_Exercise_. Please repeat the records exactly from their first line, finishing at the line containing "filled by 8 DMAs." and including it.

_Exercise input_.
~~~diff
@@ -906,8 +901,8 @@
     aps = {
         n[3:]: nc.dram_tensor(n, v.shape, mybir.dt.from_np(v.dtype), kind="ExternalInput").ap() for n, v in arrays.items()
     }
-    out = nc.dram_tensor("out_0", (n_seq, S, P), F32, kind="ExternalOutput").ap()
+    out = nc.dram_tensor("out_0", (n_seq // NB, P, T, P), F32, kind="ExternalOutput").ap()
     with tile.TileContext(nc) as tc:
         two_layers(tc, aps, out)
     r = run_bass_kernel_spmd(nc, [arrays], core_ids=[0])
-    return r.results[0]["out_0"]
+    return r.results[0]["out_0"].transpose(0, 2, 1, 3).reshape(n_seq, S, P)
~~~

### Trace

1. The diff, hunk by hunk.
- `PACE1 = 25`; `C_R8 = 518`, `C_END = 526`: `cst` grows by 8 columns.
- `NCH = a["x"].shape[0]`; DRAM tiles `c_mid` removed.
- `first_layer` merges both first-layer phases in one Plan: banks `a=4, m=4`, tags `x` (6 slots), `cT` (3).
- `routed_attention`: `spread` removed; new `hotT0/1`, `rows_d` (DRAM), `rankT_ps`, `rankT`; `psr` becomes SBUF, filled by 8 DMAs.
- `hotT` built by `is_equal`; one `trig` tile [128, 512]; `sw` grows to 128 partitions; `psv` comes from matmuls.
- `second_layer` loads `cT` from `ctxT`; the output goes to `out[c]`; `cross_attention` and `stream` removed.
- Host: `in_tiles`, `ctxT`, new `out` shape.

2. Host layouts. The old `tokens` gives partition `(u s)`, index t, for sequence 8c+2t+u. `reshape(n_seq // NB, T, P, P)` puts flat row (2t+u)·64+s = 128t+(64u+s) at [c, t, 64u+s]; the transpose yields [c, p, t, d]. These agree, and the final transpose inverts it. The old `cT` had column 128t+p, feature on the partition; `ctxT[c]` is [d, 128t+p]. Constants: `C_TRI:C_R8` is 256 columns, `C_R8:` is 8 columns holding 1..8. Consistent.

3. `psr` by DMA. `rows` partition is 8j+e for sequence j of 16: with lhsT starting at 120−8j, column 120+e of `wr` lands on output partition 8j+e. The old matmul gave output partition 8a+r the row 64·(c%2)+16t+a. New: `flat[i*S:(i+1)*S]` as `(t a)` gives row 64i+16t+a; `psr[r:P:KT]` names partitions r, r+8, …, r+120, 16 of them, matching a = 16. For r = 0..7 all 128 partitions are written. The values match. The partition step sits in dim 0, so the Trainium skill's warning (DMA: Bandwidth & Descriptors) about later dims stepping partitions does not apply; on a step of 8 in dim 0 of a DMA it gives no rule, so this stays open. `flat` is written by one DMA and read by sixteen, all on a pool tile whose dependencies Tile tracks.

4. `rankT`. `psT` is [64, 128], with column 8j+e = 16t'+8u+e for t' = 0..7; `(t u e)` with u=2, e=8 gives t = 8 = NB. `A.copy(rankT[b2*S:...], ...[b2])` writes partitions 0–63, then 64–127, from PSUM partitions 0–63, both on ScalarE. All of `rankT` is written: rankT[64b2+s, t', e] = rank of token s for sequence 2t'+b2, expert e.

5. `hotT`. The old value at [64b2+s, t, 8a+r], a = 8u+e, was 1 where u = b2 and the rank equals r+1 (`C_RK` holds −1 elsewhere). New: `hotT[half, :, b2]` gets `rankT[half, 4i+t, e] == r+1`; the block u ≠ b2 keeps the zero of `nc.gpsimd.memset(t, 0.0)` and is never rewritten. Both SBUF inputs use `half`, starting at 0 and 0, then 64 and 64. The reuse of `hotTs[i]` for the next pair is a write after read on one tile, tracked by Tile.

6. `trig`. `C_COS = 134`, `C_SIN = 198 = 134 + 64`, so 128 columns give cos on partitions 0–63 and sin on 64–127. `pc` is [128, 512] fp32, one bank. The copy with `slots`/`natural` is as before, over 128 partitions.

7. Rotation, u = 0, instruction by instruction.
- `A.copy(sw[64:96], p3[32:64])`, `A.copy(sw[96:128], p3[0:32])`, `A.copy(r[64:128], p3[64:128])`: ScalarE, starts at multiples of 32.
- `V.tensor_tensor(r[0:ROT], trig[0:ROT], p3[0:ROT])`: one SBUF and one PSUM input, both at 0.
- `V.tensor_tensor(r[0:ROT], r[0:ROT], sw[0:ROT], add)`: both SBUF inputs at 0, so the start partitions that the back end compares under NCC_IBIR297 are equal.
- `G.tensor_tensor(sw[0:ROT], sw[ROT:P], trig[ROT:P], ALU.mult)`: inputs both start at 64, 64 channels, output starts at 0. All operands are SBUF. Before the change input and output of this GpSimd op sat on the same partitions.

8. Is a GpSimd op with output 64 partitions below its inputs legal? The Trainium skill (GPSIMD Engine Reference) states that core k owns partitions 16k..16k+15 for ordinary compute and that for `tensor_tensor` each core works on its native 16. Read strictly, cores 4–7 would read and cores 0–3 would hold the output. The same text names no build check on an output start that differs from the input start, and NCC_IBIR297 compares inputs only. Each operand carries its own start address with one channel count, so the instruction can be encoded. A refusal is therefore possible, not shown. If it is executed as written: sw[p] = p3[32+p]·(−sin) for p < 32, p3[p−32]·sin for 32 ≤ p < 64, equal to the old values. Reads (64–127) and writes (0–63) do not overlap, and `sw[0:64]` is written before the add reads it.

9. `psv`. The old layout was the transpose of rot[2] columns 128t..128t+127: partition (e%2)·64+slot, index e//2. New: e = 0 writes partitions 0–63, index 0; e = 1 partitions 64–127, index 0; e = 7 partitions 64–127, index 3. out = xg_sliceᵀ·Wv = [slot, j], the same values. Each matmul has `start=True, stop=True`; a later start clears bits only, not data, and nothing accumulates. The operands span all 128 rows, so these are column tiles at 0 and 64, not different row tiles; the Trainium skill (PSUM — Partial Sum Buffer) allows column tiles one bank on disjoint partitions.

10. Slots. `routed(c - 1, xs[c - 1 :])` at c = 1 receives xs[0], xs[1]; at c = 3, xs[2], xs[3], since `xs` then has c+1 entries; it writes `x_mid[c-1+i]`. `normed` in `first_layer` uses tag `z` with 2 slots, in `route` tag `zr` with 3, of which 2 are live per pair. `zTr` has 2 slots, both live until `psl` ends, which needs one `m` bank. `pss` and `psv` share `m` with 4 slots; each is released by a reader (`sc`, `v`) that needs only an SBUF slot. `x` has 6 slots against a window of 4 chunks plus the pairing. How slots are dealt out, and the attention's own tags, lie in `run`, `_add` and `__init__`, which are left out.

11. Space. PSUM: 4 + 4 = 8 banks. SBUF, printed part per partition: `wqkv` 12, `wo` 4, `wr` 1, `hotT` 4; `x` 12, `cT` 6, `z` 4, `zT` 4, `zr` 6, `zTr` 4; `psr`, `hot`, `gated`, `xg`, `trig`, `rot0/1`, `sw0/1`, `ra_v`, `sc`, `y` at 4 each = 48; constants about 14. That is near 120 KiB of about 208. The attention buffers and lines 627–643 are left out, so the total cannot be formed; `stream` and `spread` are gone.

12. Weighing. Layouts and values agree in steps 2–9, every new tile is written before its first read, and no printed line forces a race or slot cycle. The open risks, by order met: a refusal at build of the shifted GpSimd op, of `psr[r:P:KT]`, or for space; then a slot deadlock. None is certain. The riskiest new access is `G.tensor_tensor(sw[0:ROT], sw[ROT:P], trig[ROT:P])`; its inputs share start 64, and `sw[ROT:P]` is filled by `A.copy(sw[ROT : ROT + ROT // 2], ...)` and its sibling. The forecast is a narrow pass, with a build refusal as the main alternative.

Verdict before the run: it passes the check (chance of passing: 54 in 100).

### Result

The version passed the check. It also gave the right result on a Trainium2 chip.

_Worked solution_.
~~~diff
@@ -906,8 +901,8 @@
     aps = {
         n[3:]: nc.dram_tensor(n, v.shape, mybir.dt.from_np(v.dtype), kind="ExternalInput").ap() for n, v in arrays.items()
     }
-    out = nc.dram_tensor("out_0", (n_seq, S, P), F32, kind="ExternalOutput").ap()
+    out = nc.dram_tensor("out_0", (n_seq // NB, P, T, P), F32, kind="ExternalOutput").ap()
     with tile.TileContext(nc) as tc:
         two_layers(tc, aps, out)
     r = run_bass_kernel_spmd(nc, [arrays], core_ids=[0])
-    return r.results[0]["out_0"]
+    return r.results[0]["out_0"].transpose(0, 2, 1, 3).reshape(n_seq, S, P)
~~~

### Trace

1. The diff, hunk by hunk.
- `PACE1 = 25`; `C_R8 = 518`, `C_END = 526`: `cst` grows by 8 columns.
- `NCH = a["x"].shape[0]`; DRAM tiles `c_mid` removed.
- `first_layer` merges both first-layer phases in one Plan: banks `a=4, m=4`, tags `x` (6 slots), `cT` (3).
- `routed_attention`: `spread` removed; new `hotT0/1`, `rows_d` (DRAM), `rankT_ps`, `rankT`; `psr` becomes SBUF, filled by 8 DMAs.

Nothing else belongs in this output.